Obviously my personality isn’t the result of a single genetic variant. But I’ve learned that maintaining a high level of motivation and attention for long periods of time requires a few “tricks”. Since ~40% of the global population has the same rs4680 COMT variant, maybe you find yourself in the same boat.

  • Goal-setting. Mostly self-explanatory. I go back and forth on exact goal-setting methods, but currently I’m liking three month horizons for my main goals, with monthly sub-goals. The key to using goals is to enjoy the process, and not hang your happiness hat on completing the goal or not. Set an ambitious but doable goal that can be achieved with concrete consistent actions. Allow yourself to be happy while pursuing the goal. If you achieve it, pat yourself on the back, give yourself a treat, then set another goal. If you don’t, analyze the game and iterate your strategy.

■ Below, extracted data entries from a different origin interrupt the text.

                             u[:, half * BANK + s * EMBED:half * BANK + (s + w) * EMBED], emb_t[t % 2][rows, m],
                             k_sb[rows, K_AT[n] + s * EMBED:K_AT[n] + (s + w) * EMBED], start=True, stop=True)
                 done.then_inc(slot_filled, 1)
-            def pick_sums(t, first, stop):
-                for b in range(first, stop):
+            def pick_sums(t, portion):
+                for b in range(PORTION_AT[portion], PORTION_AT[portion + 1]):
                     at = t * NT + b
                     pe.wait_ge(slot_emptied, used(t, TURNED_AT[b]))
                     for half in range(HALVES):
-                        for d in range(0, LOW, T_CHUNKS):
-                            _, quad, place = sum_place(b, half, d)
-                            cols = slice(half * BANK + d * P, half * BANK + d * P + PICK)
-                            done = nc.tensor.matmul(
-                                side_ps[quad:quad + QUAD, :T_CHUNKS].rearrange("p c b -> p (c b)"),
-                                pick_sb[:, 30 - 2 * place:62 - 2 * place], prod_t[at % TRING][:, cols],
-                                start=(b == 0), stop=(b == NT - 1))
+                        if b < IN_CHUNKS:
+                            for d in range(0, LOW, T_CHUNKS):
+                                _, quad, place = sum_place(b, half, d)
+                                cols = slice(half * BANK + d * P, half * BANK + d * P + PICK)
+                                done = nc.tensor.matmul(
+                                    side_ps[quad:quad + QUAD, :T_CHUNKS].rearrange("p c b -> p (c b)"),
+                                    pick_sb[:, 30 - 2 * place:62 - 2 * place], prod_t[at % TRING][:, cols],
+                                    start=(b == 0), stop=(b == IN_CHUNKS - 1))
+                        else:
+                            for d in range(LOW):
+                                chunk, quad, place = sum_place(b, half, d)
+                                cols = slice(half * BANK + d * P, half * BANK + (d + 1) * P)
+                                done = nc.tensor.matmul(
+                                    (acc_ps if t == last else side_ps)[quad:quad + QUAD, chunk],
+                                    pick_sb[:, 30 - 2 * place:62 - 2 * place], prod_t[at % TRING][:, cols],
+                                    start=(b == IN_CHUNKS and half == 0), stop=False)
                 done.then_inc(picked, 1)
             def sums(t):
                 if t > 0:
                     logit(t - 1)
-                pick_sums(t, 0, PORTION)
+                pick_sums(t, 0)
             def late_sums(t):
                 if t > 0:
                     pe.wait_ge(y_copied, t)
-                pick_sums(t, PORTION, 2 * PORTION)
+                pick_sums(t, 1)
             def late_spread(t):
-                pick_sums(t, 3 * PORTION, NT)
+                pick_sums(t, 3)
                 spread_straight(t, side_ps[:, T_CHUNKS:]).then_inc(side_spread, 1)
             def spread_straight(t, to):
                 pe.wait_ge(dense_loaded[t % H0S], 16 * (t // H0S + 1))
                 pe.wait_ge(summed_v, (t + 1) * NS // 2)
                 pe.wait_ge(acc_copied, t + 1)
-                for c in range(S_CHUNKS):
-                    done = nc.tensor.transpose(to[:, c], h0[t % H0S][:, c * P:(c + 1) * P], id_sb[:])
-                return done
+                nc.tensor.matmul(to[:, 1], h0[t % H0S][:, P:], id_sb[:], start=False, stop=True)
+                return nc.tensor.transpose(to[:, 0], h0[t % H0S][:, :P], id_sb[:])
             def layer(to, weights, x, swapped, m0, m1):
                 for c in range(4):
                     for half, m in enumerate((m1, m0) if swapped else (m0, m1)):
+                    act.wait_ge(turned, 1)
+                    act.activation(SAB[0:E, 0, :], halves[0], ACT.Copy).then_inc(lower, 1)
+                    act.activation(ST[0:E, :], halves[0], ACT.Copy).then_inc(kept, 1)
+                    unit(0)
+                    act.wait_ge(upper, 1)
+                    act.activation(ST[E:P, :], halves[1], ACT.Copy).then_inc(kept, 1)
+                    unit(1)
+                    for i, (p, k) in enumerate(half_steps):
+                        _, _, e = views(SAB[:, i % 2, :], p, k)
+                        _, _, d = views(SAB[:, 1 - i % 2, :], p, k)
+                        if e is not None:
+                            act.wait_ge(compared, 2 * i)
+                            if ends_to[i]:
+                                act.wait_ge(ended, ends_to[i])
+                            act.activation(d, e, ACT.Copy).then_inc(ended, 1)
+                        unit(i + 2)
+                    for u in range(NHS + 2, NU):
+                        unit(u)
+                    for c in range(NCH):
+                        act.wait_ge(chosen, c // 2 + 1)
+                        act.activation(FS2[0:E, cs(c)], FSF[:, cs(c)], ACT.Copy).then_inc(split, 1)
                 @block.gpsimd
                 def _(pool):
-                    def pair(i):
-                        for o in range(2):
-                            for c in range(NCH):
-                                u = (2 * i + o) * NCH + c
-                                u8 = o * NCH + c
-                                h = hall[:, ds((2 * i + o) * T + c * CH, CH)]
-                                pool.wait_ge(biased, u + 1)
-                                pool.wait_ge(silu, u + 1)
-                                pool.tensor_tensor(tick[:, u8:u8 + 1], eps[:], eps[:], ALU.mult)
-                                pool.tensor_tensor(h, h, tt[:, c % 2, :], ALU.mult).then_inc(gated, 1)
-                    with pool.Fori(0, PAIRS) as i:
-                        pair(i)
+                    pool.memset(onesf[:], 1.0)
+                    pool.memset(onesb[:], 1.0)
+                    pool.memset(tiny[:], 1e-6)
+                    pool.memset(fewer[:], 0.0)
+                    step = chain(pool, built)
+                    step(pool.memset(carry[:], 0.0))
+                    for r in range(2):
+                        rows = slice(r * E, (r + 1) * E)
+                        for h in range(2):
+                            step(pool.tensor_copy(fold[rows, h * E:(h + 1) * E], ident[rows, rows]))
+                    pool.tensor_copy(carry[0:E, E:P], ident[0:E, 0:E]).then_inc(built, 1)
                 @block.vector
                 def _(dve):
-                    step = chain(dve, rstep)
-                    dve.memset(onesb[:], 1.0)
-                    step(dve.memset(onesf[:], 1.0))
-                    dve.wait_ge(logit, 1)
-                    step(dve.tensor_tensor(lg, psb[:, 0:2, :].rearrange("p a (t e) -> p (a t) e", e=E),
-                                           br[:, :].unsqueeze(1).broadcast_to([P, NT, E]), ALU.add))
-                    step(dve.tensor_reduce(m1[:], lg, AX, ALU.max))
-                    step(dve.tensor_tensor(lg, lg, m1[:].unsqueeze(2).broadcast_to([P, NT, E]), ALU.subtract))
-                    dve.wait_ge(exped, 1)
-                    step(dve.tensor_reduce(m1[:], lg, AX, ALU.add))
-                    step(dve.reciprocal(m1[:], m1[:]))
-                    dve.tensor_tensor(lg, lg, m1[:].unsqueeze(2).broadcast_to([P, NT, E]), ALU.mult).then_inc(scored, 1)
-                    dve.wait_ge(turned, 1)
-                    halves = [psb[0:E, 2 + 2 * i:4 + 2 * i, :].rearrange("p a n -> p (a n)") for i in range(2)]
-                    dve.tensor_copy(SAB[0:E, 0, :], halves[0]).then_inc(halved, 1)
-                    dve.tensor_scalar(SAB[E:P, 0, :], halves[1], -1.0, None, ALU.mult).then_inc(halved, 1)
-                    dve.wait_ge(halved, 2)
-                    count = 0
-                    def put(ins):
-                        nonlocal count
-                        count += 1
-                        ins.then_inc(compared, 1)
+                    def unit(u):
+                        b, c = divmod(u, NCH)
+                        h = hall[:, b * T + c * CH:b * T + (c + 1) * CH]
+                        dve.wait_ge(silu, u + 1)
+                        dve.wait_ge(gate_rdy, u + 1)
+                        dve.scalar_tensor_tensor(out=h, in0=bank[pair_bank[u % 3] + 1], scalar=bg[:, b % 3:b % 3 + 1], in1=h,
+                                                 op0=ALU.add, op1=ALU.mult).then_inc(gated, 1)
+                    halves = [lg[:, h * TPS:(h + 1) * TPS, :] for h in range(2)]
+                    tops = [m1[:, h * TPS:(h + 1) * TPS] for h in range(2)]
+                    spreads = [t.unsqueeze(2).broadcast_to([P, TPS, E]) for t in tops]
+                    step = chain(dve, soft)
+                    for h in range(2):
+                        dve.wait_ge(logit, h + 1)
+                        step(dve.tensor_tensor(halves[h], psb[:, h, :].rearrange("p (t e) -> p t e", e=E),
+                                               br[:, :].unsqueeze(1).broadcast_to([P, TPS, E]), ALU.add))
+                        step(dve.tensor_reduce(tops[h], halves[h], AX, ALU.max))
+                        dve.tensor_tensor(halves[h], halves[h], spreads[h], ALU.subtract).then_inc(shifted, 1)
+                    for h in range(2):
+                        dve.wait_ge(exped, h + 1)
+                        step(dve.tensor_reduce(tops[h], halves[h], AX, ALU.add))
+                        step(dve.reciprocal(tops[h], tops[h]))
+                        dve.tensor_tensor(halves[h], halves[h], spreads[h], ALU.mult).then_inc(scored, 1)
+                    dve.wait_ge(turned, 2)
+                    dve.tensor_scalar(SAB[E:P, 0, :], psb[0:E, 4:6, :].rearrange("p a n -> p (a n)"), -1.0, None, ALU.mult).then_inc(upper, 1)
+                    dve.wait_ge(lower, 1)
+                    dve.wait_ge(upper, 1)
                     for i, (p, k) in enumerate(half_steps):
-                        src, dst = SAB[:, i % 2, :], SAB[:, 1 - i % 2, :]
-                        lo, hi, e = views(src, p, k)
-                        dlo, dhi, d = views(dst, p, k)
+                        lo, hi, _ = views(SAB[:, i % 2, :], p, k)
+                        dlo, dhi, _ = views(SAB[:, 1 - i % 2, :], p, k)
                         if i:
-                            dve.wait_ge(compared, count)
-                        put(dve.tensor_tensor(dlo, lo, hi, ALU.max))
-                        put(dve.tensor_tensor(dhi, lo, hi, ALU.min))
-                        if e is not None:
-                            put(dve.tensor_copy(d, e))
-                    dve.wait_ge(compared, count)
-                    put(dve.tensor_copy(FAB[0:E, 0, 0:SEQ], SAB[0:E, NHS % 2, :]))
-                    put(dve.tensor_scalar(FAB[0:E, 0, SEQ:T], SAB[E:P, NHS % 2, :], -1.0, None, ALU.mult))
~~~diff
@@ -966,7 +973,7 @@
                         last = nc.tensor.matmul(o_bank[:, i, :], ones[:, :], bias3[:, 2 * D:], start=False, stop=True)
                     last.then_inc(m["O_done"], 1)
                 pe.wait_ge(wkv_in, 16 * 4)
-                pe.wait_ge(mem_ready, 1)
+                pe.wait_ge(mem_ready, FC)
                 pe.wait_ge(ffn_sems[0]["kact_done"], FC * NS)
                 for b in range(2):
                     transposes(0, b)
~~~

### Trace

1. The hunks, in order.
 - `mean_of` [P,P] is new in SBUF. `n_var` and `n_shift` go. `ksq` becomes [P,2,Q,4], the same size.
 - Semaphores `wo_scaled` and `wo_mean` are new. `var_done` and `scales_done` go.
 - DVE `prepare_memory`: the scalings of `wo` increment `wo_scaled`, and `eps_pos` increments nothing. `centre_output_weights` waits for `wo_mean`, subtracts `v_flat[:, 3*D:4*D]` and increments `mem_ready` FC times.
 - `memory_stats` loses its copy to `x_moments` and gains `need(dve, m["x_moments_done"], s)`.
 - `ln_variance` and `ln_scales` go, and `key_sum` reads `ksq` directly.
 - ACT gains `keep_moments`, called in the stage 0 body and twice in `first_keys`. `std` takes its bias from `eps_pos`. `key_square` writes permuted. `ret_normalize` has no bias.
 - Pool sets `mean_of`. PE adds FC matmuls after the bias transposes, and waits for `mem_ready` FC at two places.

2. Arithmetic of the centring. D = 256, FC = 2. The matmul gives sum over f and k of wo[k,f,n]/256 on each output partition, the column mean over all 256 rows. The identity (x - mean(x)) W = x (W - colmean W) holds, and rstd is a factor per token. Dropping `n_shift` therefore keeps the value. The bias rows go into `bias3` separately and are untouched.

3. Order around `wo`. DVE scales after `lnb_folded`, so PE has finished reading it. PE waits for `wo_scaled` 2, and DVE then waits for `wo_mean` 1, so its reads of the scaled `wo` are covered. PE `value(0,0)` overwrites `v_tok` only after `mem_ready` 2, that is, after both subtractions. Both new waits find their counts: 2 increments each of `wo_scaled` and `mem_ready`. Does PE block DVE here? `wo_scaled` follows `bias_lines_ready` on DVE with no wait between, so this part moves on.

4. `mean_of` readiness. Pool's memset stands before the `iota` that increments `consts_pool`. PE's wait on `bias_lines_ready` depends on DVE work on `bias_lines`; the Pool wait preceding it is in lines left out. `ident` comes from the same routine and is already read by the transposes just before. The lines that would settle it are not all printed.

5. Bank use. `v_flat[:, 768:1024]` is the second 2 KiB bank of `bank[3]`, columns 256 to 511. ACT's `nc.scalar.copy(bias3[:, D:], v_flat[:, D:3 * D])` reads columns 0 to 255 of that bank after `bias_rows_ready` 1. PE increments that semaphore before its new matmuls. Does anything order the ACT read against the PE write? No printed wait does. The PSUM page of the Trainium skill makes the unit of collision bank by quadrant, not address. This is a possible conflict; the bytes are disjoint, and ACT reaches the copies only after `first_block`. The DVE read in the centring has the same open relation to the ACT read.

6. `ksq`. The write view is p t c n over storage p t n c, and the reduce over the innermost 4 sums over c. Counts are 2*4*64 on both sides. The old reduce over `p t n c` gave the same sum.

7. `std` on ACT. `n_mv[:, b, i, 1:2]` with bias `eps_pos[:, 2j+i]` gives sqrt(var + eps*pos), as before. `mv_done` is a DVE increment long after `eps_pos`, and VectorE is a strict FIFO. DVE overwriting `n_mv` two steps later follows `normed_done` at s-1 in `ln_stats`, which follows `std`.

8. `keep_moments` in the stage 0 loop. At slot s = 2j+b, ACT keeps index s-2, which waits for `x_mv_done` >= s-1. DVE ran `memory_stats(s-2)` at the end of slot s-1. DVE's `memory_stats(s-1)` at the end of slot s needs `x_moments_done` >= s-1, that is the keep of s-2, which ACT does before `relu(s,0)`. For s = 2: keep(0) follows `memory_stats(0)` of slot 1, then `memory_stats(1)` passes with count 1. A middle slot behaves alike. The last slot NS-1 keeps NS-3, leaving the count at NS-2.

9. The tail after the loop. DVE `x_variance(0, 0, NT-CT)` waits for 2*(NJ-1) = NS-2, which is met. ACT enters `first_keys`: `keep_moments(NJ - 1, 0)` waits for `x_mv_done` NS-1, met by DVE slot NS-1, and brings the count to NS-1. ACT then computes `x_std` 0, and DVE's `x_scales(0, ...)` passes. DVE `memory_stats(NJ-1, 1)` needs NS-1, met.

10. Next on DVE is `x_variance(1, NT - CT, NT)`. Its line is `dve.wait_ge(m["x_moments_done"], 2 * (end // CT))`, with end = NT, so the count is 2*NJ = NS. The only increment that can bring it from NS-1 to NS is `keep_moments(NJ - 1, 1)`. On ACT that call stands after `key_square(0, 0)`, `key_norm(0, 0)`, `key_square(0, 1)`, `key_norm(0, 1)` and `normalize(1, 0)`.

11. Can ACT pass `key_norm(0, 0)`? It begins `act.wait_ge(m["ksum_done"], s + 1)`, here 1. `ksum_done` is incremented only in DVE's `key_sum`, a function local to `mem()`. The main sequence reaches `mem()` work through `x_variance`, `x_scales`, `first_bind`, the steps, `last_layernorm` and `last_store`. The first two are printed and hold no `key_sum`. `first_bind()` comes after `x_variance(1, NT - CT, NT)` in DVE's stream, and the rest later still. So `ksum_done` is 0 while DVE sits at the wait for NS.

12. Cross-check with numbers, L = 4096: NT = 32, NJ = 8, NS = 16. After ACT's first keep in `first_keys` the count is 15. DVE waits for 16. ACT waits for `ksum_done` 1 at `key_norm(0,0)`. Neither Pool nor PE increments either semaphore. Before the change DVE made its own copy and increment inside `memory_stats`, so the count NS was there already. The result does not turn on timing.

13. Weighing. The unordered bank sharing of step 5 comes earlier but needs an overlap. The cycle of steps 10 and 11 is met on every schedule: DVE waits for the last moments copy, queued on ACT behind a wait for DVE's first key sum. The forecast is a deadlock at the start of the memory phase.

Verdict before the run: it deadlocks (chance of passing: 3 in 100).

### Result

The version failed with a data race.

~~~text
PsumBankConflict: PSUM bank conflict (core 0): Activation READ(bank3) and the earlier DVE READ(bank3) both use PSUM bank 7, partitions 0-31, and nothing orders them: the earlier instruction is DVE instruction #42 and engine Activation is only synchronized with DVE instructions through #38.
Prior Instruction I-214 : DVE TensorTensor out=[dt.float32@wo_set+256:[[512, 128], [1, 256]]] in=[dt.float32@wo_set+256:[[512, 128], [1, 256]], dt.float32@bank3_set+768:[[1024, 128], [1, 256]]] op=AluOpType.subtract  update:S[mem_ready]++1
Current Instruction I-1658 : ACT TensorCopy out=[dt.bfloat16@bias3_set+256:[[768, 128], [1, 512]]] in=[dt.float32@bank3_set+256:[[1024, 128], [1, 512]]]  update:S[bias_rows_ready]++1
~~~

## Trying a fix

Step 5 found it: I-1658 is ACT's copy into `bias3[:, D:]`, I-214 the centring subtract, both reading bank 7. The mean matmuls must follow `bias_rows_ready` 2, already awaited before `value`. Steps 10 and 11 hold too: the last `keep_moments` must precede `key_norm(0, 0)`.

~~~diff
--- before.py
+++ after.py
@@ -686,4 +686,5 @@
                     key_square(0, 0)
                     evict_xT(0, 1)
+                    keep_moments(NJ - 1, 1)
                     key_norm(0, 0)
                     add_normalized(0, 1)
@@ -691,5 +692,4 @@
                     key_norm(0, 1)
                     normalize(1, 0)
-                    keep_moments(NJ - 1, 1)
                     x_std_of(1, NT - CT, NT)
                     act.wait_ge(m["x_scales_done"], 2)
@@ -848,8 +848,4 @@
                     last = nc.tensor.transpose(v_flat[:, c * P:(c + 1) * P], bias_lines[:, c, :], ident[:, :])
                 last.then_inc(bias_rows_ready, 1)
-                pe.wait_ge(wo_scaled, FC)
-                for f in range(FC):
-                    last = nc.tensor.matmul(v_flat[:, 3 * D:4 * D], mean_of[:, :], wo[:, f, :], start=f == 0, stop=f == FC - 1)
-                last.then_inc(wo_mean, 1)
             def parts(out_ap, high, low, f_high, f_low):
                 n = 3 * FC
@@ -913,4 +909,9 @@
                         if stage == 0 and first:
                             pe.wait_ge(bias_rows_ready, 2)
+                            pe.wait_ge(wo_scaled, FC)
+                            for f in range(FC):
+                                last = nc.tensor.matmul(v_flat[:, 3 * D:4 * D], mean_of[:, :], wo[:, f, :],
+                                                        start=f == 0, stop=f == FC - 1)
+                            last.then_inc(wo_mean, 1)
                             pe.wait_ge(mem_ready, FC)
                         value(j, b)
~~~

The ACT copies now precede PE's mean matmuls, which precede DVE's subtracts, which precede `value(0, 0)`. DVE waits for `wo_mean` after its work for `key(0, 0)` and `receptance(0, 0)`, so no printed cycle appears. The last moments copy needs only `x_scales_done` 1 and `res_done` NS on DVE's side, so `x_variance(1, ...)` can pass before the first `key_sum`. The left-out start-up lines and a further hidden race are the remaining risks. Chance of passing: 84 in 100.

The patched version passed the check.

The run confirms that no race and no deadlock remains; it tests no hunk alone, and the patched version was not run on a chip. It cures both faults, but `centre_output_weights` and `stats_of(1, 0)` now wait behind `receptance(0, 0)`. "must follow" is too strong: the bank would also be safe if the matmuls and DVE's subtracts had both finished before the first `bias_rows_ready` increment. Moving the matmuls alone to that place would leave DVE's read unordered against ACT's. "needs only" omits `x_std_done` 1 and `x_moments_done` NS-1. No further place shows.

  • Supplements. Lithium orotate up to 5mg daily to balance neurotransmitter health and stave off depression and anxiety. Fish oil for brain cell membrane permeability. Tyrosine up to 500mg/day for a direct dopamine boost. Collagen and other sources of glycine to support deep sleep and brain recovery.
  • Clean(ish) living. Too much alcohol, sugar, and refined carbs blunts motivation. Exercise amps it up. You don’t have to be a monk.
  • Death-framing. What’s important if I hold the reality of my own mortality in mind? Will I regret not getting those extra billable hours? More likely I’ll regret never attempting a particular writing or music project, or not visiting a friend, or not doing something fun with my family.

That’s about it. Hope that helps you, rs4680 G/G or whatever kind of mutant you are!